- REQUIREMENT -
A word-for-word transcription of the records is required.

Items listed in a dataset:
-*-

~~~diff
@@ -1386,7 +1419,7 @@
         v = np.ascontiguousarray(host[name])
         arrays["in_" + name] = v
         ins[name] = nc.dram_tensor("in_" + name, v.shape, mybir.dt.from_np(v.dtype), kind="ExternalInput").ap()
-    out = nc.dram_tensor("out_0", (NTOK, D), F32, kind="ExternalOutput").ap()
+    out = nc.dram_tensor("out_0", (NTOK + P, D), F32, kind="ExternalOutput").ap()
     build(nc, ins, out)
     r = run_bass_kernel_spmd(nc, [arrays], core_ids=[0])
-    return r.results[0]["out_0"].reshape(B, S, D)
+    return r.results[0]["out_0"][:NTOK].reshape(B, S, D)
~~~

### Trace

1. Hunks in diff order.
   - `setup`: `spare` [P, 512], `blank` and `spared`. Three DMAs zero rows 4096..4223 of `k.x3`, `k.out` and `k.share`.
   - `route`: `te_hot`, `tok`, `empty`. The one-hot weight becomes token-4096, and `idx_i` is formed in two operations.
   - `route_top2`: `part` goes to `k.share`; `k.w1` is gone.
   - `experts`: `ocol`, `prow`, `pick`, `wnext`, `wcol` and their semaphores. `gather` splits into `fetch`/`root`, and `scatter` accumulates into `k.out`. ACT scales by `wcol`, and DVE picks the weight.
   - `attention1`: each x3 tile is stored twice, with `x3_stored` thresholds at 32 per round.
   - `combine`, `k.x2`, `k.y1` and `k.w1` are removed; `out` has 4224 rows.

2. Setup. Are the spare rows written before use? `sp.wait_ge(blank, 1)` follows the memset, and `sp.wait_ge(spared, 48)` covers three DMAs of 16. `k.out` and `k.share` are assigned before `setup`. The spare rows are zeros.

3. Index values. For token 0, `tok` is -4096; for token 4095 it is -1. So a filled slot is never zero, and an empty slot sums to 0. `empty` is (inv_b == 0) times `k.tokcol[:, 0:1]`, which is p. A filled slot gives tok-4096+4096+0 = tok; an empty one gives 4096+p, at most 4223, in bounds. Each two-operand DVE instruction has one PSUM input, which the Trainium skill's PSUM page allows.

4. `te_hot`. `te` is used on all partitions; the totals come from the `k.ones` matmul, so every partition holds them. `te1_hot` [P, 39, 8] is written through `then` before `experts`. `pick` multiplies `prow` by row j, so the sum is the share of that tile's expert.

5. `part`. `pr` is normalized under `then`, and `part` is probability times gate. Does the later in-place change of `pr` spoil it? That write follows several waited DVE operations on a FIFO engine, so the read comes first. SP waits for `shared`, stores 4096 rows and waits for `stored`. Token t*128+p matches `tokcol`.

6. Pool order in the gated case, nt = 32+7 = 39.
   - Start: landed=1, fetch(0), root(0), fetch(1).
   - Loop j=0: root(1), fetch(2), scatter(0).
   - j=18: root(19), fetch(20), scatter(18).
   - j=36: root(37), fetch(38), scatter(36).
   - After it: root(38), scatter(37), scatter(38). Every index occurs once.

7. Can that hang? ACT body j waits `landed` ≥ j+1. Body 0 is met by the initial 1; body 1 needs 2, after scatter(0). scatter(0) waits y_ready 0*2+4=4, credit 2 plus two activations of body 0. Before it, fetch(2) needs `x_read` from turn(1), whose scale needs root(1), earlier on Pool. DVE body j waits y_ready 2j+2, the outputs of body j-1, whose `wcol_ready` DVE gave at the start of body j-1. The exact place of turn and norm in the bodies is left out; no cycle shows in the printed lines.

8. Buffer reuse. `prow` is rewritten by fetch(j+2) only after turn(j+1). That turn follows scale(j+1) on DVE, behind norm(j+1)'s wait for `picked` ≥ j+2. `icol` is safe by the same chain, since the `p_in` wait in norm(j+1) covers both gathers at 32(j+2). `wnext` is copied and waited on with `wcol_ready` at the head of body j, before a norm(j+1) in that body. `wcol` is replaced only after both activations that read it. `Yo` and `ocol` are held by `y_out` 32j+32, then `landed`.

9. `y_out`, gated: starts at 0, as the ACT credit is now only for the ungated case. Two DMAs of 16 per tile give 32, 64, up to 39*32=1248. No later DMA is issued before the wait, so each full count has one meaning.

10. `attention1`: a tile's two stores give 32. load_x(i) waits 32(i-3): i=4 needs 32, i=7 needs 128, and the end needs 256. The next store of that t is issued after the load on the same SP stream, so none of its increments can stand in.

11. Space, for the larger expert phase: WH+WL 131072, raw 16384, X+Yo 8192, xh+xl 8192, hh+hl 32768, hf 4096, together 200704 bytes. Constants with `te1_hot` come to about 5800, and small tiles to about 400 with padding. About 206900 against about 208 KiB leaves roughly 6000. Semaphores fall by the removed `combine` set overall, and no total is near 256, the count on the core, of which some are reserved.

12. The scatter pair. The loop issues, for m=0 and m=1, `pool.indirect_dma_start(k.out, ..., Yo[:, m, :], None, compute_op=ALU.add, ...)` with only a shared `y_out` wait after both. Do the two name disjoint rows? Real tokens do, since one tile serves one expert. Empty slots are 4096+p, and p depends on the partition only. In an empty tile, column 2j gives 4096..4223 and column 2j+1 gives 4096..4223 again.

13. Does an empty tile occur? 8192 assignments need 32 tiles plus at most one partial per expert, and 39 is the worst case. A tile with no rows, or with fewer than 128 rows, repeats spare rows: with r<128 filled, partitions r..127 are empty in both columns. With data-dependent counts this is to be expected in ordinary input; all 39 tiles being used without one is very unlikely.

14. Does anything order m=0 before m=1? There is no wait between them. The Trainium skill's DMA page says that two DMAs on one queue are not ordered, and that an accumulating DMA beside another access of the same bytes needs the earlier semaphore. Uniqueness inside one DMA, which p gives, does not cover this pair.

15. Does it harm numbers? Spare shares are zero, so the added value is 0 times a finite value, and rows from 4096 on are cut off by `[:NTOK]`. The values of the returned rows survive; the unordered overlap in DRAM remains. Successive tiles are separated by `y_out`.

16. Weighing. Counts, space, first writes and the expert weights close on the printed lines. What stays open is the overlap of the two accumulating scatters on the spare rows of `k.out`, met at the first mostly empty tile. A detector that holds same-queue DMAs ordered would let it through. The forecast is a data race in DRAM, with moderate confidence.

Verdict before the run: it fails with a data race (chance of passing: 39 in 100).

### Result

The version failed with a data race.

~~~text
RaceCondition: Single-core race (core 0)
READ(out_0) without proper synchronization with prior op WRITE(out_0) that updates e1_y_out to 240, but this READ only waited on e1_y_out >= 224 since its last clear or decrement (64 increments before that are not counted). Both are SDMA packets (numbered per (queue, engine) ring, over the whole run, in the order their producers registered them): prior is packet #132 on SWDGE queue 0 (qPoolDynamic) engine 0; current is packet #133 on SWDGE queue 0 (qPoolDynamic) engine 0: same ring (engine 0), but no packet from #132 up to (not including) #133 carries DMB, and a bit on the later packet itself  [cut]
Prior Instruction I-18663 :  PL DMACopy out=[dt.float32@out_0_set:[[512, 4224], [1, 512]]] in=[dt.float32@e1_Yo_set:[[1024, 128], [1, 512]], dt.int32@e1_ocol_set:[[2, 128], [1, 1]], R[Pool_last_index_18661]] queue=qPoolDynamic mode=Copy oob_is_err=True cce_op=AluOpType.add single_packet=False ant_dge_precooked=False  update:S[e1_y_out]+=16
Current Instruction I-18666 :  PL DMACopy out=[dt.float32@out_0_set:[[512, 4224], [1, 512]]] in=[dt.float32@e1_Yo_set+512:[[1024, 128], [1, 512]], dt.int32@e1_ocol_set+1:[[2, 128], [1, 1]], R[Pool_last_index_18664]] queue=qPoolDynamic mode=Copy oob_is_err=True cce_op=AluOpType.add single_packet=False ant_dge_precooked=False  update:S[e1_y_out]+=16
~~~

-*-

- EXERCISE RESPONSE -
~~~diff
@@ -1386,7 +1419,7 @@
         v = np.ascontiguousarray(host[name])
         arrays["in_" + name] = v
         ins[name] = nc.dram_tensor("in_" + name, v.shape, mybir.dt.from_np(v.dtype), kind="ExternalInput").ap()
-    out = nc.dram_tensor("out_0", (NTOK, D), F32, kind="ExternalOutput").ap()
+    out = nc.dram_tensor("out_0", (NTOK + P, D), F32, kind="ExternalOutput").ap()
     build(nc, ins, out)
     r = run_bass_kernel_spmd(nc, [arrays], core_ids=[0])
-    return r.results[0]["out_0"].reshape(B, S, D)
+    return r.results[0]["out_0"][:NTOK].reshape(B, S, D)
~~~

### Trace

1. Hunks in diff order.
   - `setup`: `spare` [P, 512], `blank` and `spared`. Three DMAs zero rows 4096..4223 of `k.x3`, `k.out` and `k.share`.
   - `route`: `te_hot`, `tok`, `empty`. The one-hot weight becomes token-4096, and `idx_i` is formed in two operations.
   - `route_top2`: `part` goes to `k.share`; `k.w1` is gone.
   - `experts`: `ocol`, `prow`, `pick`, `wnext`, `wcol` and their semaphores. `gather` splits into `fetch`/`root`, and `scatter` accumulates into `k.out`. ACT scales by `wcol`, and DVE picks the weight.
   - `attention1`: each x3 tile is stored twice, with `x3_stored` thresholds at 32 per round.
   - `combine`, `k.x2`, `k.y1` and `k.w1` are removed; `out` has 4224 rows.

2. Setup. Are the spare rows written before use? `sp.wait_ge(blank, 1)` follows the memset, and `sp.wait_ge(spared, 48)` covers three DMAs of 16. `k.out` and `k.share` are assigned before `setup`. The spare rows are zeros.

3. Index values. For token 0, `tok` is -4096; for token 4095 it is -1. So a filled slot is never zero, and an empty slot sums to 0. `empty` is (inv_b == 0) times `k.tokcol[:, 0:1]`, which is p. A filled slot gives tok-4096+4096+0 = tok; an empty one gives 4096+p, at most 4223, in bounds. Each two-operand DVE instruction has one PSUM input, which the Trainium skill's PSUM page allows.

4. `te_hot`. `te` is used on all partitions; the totals come from the `k.ones` matmul, so every partition holds them. `te1_hot` [P, 39, 8] is written through `then` before `experts`. `pick` multiplies `prow` by row j, so the sum is the share of that tile's expert.

5. `part`. `pr` is normalized under `then`, and `part` is probability times gate. Does the later in-place change of `pr` spoil it? That write follows several waited DVE operations on a FIFO engine, so the read comes first. SP waits for `shared`, stores 4096 rows and waits for `stored`. Token t*128+p matches `tokcol`.

6. Pool order in the gated case, nt = 32+7 = 39.
   - Start: landed=1, fetch(0), root(0), fetch(1).
   - Loop j=0: root(1), fetch(2), scatter(0).
   - j=18: root(19), fetch(20), scatter(18).
   - j=36: root(37), fetch(38), scatter(36).
   - After it: root(38), scatter(37), scatter(38). Every index occurs once.

7. Can that hang? ACT body j waits `landed` ≥ j+1. Body 0 is met by the initial 1; body 1 needs 2, after scatter(0). scatter(0) waits y_ready 0*2+4=4, credit 2 plus two activations of body 0. Before it, fetch(2) needs `x_read` from turn(1), whose scale needs root(1), earlier on Pool. DVE body j waits y_ready 2j+2, the outputs of body j-1, whose `wcol_ready` DVE gave at the start of body j-1. The exact place of turn and norm in the bodies is left out; no cycle shows in the printed lines.

8. Buffer reuse. `prow` is rewritten by fetch(j+2) only after turn(j+1). That turn follows scale(j+1) on DVE, behind norm(j+1)'s wait for `picked` ≥ j+2. `icol` is safe by the same chain, since the `p_in` wait in norm(j+1) covers both gathers at 32(j+2). `wnext` is copied and waited on with `wcol_ready` at the head of body j, before a norm(j+1) in that body. `wcol` is replaced only after both activations that read it. `Yo` and `ocol` are held by `y_out` 32j+32, then `landed`.

9. `y_out`, gated: starts at 0, as the ACT credit is now only for the ungated case. Two DMAs of 16 per tile give 32, 64, up to 39*32=1248. No later DMA is issued before the wait, so each full count has one meaning.

10. `attention1`: a tile's two stores give 32. load_x(i) waits 32(i-3): i=4 needs 32, i=7 needs 128, and the end needs 256. The next store of that t is issued after the load on the same SP stream, so none of its increments can stand in.

11. Space, for the larger expert phase: WH+WL 131072, raw 16384, X+Yo 8192, xh+xl 8192, hh+hl 32768, hf 4096, together 200704 bytes. Constants with `te1_hot` come to about 5800, and small tiles to about 400 with padding. About 206900 against about 208 KiB leaves roughly 6000. Semaphores fall by the removed `combine` set overall, and no total is near 256, the count on the core, of which some are reserved.

12. The scatter pair. The loop issues, for m=0 and m=1, `pool.indirect_dma_start(k.out, ..., Yo[:, m, :], None, compute_op=ALU.add, ...)` with only a shared `y_out` wait after both. Do the two name disjoint rows? Real tokens do, since one tile serves one expert. Empty slots are 4096+p, and p depends on the partition only. In an empty tile, column 2j gives 4096..4223 and column 2j+1 gives 4096..4223 again.

13. Does an empty tile occur? 8192 assignments need 32 tiles plus at most one partial per expert, and 39 is the worst case. A tile with no rows, or with fewer than 128 rows, repeats spare rows: with r<128 filled, partitions r..127 are empty in both columns. With data-dependent counts this is to be expected in ordinary input; all 39 tiles being used without one is very unlikely.

14. Does anything order m=0 before m=1? There is no wait between them. The Trainium skill's DMA page says that two DMAs on one queue are not ordered, and that an accumulating DMA beside another access of the same bytes needs the earlier semaphore. Uniqueness inside one DMA, which p gives, does not cover this pair.

15. Does it harm numbers? Spare shares are zero, so the added value is 0 times a finite value, and rows from 4096 on are cut off by `[:NTOK]`. The values of the returned rows survive; the unordered overlap in DRAM remains. Successive tiles are separated by `y_out`.

16. Weighing. Counts, space, first writes and the expert weights close on the printed lines. What stays open is the overlap of the two accumulating scatters on the spare rows of `k.out`, met at the first mostly empty tile. A detector that holds same-queue DMAs ordered would let it through. The forecast is a data race in DRAM, with moderate confidence.

Verdict before the run: it fails with a data race (chance of passing: 39 in 100).

### Result

The version failed with a data race.

~~~text
RaceCondition: Single-core race (core 0)
READ(out_0) without proper synchronization with prior op WRITE(out_0) that updates e1_y_out to 240, but this READ only waited on e1_y_out >= 224 since its last clear or decrement (64 increments before that are not counted). Both are SDMA packets (numbered per (queue, engine) ring, over the whole run, in the order their producers registered them): prior is packet #132 on SWDGE queue 0 (qPoolDynamic) engine 0; current is packet #133 on SWDGE queue 0 (qPoolDynamic) engine 0: same ring (engine 0), but no packet from #132 up to (not including) #133 carries DMB, and a bit on the later packet itself  [cut]
Prior Instruction I-18663 :  PL DMACopy out=[dt.float32@out_0_set:[[512, 4224], [1, 512]]] in=[dt.float32@e1_Yo_set:[[1024, 128], [1, 512]], dt.int32@e1_ocol_set:[[2, 128], [1, 1]], R[Pool_last_index_18661]] queue=qPoolDynamic mode=Copy oob_is_err=True cce_op=AluOpType.add single_packet=False ant_dge_precooked=False  update:S[e1_y_out]+=16
Current Instruction I-18666 :  PL DMACopy out=[dt.float32@out_0_set:[[512, 4224], [1, 512]]] in=[dt.float32@e1_Yo_set+512:[[1024, 128], [1, 512]], dt.int32@e1_ocol_set+1:[[2, 128], [1, 1]], R[Pool_last_index_18664]] queue=qPoolDynamic mode=Copy oob_is_err=True cce_op=AluOpType.add single_packet=False ant_dge_precooked=False  update:S[e1_y_out]+=16
~~~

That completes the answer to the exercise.